Мор явился первым, багровый от долгого пребывания на солнце и притом в отвратительном настроении. Прежде чем Маркус успел вымолвить хоть слово, он сбросил мундир, швырнул его в угол палатки и ожесточенно подергал воротничок.
— Сущие дети, — проговорил он. — И не просто дети — маменькины сынки. Сделаешь им замечание, а они таращатся на тебя так, словно вот–вот ударятся в слезы. Не знаю, где только полковник выкопал этакое добро.
— Ты о новобранцах? — уточнил Маркус.
— К рядовым у меня претензий нет. Проблема в лейтенантах. — Мор дважды прошелся по палатке из конца в конец, а затем пнул свой мундир. — Сборище чванливых самодовольных бумажных солдатиков! Ни один пороха не нюхал, вчера перед боем они чуть ли не надули в штаны от страха, а сегодня все как один возомнили себя Фарусами Завоевателями! — Мор помотал головой. — Твои хоть получше? Не желаешь махнуться?

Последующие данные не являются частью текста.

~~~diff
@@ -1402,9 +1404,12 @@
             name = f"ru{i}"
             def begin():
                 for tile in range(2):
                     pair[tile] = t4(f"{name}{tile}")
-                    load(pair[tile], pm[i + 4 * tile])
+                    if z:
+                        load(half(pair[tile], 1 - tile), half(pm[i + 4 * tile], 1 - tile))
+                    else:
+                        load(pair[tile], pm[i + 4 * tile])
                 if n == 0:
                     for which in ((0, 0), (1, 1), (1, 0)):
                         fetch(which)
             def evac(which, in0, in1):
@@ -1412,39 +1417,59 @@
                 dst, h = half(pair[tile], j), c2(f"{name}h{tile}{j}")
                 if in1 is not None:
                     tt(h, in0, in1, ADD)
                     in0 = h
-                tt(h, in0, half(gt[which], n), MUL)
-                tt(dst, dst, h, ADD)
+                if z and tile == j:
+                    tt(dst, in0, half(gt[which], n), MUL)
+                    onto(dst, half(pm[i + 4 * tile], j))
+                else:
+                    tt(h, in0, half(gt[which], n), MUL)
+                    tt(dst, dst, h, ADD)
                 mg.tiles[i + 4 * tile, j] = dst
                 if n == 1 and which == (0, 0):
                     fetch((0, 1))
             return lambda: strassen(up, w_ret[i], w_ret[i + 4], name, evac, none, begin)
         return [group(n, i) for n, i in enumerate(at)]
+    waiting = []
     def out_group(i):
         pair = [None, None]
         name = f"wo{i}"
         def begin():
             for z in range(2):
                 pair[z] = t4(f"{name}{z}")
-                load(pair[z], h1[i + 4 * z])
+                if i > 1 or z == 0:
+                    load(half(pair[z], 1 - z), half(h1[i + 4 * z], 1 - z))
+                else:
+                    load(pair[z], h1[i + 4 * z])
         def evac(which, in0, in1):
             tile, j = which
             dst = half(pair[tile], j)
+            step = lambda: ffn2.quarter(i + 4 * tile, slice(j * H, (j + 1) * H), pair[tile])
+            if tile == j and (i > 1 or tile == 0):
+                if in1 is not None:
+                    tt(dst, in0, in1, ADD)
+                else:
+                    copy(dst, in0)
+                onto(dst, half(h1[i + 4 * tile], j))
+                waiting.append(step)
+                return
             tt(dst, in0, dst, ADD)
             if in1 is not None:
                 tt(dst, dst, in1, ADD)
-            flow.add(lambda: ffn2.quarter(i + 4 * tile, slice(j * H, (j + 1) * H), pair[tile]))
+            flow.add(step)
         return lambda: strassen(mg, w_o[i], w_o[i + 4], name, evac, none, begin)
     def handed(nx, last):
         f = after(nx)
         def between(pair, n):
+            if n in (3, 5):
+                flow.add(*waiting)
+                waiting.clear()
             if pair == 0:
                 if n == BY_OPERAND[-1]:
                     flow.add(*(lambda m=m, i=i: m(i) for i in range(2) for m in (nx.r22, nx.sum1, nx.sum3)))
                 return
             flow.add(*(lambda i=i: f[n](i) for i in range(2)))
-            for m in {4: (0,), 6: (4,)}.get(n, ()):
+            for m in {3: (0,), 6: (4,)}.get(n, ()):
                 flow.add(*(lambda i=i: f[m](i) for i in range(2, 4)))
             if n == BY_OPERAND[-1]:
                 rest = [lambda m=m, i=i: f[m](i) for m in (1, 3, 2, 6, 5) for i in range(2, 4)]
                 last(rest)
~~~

Маркус помотал головой, чувствуя угрызения совести. Своих ротных командиров — не считая ветеранов, конечно, — он едва знал в лицо. Время, которое Маркусу следовало бы проводить с ними, единолично присвоил Янус.

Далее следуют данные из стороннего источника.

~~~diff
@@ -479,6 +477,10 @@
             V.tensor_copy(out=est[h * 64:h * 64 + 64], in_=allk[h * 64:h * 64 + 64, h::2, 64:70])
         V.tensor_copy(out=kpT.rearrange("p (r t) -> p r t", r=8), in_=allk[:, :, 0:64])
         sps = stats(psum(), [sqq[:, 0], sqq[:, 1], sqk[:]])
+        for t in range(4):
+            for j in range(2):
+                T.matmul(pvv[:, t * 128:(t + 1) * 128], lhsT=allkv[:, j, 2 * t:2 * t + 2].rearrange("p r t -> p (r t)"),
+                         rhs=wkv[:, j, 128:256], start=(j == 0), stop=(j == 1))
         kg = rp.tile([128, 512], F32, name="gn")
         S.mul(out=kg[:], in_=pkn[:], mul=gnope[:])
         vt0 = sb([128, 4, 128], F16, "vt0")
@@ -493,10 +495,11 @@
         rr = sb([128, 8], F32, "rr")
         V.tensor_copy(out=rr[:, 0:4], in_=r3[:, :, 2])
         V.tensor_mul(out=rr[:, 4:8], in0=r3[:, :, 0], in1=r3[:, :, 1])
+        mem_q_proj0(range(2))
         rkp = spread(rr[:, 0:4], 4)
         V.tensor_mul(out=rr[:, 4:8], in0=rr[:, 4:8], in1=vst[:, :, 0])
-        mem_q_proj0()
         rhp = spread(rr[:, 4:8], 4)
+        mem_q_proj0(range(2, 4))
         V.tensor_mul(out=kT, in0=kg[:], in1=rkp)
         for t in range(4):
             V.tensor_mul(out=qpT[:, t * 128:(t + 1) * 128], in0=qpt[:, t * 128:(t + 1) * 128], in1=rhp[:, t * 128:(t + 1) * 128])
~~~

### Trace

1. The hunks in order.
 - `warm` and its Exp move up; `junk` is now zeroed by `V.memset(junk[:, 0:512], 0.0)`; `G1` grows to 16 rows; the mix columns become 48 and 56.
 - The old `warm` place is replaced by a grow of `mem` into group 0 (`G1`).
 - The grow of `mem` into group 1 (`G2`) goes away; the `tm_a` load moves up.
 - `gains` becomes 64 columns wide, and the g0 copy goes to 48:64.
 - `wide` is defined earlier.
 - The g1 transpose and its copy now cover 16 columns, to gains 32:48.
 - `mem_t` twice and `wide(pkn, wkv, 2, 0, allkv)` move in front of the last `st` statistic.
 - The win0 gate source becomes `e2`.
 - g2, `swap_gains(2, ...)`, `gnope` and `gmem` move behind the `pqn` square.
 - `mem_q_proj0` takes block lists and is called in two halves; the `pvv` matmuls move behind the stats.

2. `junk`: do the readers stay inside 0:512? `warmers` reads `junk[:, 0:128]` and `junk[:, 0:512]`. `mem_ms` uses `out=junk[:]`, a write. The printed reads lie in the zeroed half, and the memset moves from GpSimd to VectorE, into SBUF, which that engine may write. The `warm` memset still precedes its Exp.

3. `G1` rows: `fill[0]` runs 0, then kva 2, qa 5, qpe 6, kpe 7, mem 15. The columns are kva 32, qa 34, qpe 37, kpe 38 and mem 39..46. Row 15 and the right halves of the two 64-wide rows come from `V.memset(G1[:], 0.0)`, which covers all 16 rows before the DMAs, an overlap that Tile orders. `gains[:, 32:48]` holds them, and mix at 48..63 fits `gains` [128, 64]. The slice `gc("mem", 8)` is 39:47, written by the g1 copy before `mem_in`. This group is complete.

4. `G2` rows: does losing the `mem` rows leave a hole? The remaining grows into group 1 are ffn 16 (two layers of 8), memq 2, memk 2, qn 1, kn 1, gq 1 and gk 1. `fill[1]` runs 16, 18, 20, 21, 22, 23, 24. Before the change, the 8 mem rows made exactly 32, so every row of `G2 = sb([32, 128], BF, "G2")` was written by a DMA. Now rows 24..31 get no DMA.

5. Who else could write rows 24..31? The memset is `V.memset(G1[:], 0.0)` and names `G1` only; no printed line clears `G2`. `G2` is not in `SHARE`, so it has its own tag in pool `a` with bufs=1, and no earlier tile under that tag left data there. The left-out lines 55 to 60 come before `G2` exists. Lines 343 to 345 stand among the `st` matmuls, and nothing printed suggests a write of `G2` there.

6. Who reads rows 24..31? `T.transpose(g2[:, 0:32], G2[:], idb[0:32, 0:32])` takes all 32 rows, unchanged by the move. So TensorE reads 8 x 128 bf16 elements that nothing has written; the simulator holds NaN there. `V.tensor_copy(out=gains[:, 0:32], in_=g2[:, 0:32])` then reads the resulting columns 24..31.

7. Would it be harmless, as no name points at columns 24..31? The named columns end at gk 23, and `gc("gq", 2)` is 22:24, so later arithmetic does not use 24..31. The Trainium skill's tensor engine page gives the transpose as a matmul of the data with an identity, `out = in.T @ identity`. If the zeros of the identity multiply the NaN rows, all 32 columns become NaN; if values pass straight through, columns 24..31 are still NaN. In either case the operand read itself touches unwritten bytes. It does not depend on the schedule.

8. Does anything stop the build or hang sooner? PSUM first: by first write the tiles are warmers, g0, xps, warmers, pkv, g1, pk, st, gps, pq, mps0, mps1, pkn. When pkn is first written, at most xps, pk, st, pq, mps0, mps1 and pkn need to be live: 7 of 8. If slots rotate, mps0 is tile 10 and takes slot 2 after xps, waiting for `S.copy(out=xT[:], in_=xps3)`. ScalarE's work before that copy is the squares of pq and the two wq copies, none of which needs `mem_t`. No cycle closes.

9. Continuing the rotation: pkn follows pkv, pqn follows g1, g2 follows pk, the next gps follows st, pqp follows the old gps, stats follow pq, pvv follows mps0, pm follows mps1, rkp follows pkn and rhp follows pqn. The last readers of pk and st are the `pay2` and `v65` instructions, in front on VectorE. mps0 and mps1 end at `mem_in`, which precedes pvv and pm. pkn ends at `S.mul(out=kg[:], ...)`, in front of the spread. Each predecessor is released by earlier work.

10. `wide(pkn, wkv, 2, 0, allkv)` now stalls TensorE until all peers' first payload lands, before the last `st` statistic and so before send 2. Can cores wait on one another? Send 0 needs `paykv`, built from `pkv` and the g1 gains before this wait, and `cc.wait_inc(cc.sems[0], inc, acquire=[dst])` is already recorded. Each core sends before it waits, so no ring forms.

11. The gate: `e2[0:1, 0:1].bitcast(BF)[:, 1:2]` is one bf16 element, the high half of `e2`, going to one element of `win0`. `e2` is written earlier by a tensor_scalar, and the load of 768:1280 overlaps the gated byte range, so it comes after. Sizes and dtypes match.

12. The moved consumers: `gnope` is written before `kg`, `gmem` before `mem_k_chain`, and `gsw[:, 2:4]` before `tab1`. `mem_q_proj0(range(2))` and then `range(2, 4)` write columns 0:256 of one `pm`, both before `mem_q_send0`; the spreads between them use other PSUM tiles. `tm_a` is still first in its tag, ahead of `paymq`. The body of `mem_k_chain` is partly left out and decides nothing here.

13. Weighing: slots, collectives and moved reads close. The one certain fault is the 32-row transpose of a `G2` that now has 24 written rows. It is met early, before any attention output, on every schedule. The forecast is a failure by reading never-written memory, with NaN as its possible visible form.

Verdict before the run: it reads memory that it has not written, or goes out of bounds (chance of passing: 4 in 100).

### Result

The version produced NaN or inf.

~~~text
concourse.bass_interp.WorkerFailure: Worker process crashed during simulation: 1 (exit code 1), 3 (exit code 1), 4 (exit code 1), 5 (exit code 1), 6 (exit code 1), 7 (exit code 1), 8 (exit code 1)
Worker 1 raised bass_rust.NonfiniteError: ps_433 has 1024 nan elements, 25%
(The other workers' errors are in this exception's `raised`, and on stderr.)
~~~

— В следующий раз, — сказал Мор, — я сам проведу занятия по строевой. Чем трепаться друг с другом, пускай эти сопляки хорошенько наглотаются пыли. Может, хоть это их чему–нибудь научит. — Он протяжно выдохнул. — У тебя найдется выпить?
— Не сейчас, — ответил Маркус. — У нас неприятности.
— А то я не знаю! Потому и спросил насчет выпивки. — Мор плюхнулся на пол возле походного стола. — Так в чем дело–то?
— Сначала нужно дождаться… а, вот и он.
Вал откинул полог палатки и шагнул внутрь, моргая от света лампы.
— Маркус, Мор, — учтиво приветствовал он сослуживцев. — Мне показалось, что Фиц взволнован, и я поспешил прийти.
— Взволнован? — переспросил Мор. — Да он не знает, что такое волноваться!
— Я имею в виду — по сравнению с его обычным поведением, — пояснил Вал.
— Садись, — сказал Маркус. — Нам надо поговорить.
— Вот теперь уже я начинаю волноваться, — усмехаясь, заметил Мор.
— Учитывая, кто здесь собрался, — произнес Вал, — я, кажется, знаю, о чем пойдет разговор. Ты собрал нас из–за Адрехта, верно?
— Верно, — признал Маркус. — Полковник недоволен тем, что произошло с лагерем искупителей.
— Ба! — воскликнул Мор. — Согласен, дельце некрасивое, но эти поганцы получили по заслугам.
— По заслугам? — эхом отозвался Маркус. — Они спасались бегством. В лагере были женщины…
— Женщины, которые отправились в поход за действующей армией. — Мор пренебрежительно махнул рукой. — Останься они в Эш–Катарионе, с ними бы ничего не случилось. Да и незачем было спасаться бегством. Мы давали им возможность сдаться в плен.
— И однако, резне не может быть оправдания, — натянуто заметил Вал. — Законы цивилизованного ведения военных действий…
— А что, искупители подписали Конвенцию пятьдесят восьмого года? Не припомню такого. Между прочим, они едят пленных.
— Это всего лишь слухи, — возразил Вал.
— Как бы там ни было, — перебил их Маркус, повысив голос, — крайним в этой истории оказался Адрехт. Полковник сообщил мне, что хочет его арестовать.
— Арестовать? — потрясенно переспросил Вал. — За что?
— За невыполнение служебного долга, — пожал плечами Маркус. — Не знаю, примет ли такое обвинение военно–полевой суд, но Адрехту до конца кампании придется сидеть в кутузке — исключительно по распоряжению полковника.
— А кто примет четвертый батальон? — спросил Мор.
— Фиц, — ответил Маркус, морщась от кислого привкуса во рту. — Во всяком случае, полковник намекнул на такую возможность.
— Давно пора, — сказал Мор.
Вал пропустил его реплику мимо ушей и повернулся к Маркусу.
— Что будем делать?
— Я хотел вначале поговорить с вами обоими, — ответил Маркус. — Нам нужно будет вместе решить…
— Что решить? — перебил Мор. — Решение–то вроде бы уже принято.